Hoje, com a globalização, está a acontecer o contrário porque estão a perceber que não é o mercado nacional que conta mas sim o internacional e que temos que estar rodeados de parceiros -  não só investidores financeiros mas também investidores estratégicos.

 

Esta interligação é fundamental para as empresas conseguirem dar o salto e para que o negócio cresça bastante. Isso e o papel do Governo e dos vários fundos existentes.

 

 

E quais os desafios de futuro do tecido empresarial português, em particular dos jovens empresários?

 

[ACM] Eu vejo como grandes desafios a globalização e a competição (à escala global, por inerência).

 

Acho fundamental que exista esta mentalidade de estarmos em Portugal mas que competimos globalmente. E o português muitas vezes ainda é visto como não estando, tecnologicamente, a um nível da Alemanha ou Estados Unidos. Nós temos de levantar a cabeça e dizer que, orgulhosamente, somos muito bons. Muitas vezes falta esta mentalidade de que conseguimos. E temos que competir e de crescer. Este mindset tem de ser introduzido. Está a melhorar bastante e está a levar a que as empresas portuguesas estejam em todo o mundo e com muito sucesso. O desafio é, sem dúvida, acreditarmos em nós e acreditar que temos todos as capacidades para o sucesso.

 

 

Assumiu recentemente a presidência da direção da ANJE. O que vai mudar?

 

[ACM] Acima de tudo, queremos dar continuidade a um trabalho que julgamos que foi relativamente bem feito.
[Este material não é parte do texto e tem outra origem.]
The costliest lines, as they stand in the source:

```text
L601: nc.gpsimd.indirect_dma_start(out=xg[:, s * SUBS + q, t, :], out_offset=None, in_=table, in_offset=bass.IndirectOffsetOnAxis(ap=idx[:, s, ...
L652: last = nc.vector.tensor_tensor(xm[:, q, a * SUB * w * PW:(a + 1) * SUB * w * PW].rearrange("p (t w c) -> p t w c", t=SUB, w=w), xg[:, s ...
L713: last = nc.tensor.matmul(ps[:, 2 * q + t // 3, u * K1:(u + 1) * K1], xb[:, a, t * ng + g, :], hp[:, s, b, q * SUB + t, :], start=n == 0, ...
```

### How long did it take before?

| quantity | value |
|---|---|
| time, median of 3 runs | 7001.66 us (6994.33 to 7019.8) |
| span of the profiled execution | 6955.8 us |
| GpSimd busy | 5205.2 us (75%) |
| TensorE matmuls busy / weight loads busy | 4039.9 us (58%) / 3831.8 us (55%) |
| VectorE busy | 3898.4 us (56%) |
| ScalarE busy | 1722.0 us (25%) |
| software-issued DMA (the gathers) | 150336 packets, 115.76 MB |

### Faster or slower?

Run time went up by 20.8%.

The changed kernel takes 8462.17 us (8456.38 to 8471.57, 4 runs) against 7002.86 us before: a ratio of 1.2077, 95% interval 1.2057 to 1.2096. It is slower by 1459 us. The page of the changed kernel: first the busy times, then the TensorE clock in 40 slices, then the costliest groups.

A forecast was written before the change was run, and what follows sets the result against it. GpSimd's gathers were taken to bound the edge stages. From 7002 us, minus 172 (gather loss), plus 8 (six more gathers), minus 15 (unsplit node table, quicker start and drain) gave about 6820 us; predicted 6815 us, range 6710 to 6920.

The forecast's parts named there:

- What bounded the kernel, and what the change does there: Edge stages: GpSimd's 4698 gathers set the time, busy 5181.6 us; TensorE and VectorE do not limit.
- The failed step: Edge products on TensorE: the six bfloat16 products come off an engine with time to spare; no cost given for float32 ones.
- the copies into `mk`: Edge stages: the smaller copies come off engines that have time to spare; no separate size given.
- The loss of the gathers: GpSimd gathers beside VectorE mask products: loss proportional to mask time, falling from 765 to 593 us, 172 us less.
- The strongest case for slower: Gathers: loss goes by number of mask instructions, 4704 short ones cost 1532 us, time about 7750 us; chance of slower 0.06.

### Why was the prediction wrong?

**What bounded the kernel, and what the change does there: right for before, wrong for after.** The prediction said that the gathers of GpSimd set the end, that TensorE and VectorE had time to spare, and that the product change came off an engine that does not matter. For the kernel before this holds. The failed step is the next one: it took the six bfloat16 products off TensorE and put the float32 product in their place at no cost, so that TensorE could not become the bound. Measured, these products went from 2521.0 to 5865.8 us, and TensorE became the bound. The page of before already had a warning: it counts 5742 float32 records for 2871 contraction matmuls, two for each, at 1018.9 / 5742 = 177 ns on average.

Claro que queremos colocar as nossas ideias e cunho pessoal na estratégia que temos para a ANJE. É importantíssimo para nós posicionar a ANJE como um dos principais players nesta interligação entre as Start-ups e o investimento.

 

E queremos manter a nossa missão, que é ajudar os jovens empresários, não só na vertente tecnológica mas em todas as vertentes. Porque um jovem empresário pode sê-lo na indústria mas também com um cabeleireiro ou uma start-up tecnológica.

 

Genericamente queremos continuar a potenciar o empreendedorismo e ajudá-los [jovens empresários] a melhorarem as sua competências e a sua competitividade [através até da Indústria 4.0 que fomentamos]. E continuar a marcar e posicionar ainda mais a nossa presença.